Wer seine Herde bis in den Herbst hinein weiden lässt, nutzt die Futterflächen besser aus und erfreut sich obendrein an prallen Eutern. Das Gras ist in dieser Jahreszeit besonders eiweissreich. Parallel zur höheren Milchleistung steigt dann auch der Harnstoffgehalt in der Milch. Da liegt der Gedanke nahe, dass dieser Effekt auch einen positiven Einfluss auf die Fruchtbarkeit hat.
Diese vermeintliche Logik bezeichnet der FiBL-Tierarzt Christophe Notz als Irrtum und spricht bei einem erhöhten Harnstoffgehalt in der Milch von einem Fütterungsfehler: «Bereits 20 mg pro Deziliter haben einen negativen Einfluss auf die Fruchtbarkeit des Tiers.» Das pflanzliche Protein werde im Pansen bis auf die Stufe Ammoniak abgebaut. Erhielten laktierende Tiere vor oder während des Weidegangs zu wenig energiereiches Futter, könne nur ein Teil des Ammoniaks wieder zu Eiweiss aufgebaut werden, erklärt er. Das nicht genutzte Ammoniak zirkuliert im Tier und kann Entzündungen an der Gebärmutterschleimhaut oder an den Klauen verursachen. Zudem muss das überschüssige Ammoniak von der Leber zu Harnstoff entgiftet werden, was diese wiederum belastet.
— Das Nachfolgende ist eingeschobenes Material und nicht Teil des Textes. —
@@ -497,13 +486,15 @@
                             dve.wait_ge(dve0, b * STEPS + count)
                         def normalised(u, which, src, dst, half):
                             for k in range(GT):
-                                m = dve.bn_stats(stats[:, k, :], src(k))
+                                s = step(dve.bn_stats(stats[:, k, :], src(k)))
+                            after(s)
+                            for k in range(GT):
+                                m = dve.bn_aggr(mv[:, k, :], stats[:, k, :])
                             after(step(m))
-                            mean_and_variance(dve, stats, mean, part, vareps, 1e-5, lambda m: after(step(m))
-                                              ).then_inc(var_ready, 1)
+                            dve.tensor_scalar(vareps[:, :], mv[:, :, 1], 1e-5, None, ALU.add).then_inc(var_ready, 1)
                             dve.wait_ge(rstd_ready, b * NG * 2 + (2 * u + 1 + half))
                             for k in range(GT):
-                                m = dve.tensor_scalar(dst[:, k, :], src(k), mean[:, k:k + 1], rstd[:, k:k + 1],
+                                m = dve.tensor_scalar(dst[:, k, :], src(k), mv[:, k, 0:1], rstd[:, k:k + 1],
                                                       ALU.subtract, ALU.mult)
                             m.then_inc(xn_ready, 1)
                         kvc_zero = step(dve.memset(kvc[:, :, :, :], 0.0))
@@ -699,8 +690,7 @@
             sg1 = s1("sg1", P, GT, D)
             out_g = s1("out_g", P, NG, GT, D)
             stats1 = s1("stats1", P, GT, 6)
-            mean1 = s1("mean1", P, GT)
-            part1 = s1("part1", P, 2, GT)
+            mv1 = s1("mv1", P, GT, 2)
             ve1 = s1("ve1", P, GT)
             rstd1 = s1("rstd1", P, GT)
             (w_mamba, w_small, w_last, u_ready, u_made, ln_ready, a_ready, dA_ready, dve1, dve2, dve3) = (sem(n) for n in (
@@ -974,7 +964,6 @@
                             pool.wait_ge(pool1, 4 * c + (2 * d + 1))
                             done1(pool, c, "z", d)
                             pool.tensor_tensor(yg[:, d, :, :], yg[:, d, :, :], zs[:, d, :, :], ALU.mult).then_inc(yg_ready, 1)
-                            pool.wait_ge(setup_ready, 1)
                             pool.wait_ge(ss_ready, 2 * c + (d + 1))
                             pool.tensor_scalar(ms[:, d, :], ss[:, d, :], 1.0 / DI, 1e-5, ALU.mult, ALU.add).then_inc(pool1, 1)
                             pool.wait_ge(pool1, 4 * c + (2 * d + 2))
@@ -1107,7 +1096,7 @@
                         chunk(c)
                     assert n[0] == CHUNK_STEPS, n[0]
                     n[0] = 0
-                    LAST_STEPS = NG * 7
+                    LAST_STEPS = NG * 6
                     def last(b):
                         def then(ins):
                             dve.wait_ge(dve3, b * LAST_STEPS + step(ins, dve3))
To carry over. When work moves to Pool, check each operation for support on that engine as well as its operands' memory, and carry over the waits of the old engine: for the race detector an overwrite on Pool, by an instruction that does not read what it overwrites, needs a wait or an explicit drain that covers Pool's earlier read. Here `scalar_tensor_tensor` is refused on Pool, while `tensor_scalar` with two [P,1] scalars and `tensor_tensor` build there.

Der Tierarzt rät deshalb, die Herde im Herbst nicht mit einem Heisshunger auf die Weide zu lassen. Um genügend Energie ins Tier hineinzubringen, eigne sich beispielsweise eine Ration Heu, Grünmais oder Maissilage. Die Milchleistung werde dadurch nicht herabgesetzt und die Tiergesundheit positiv beeinflusst.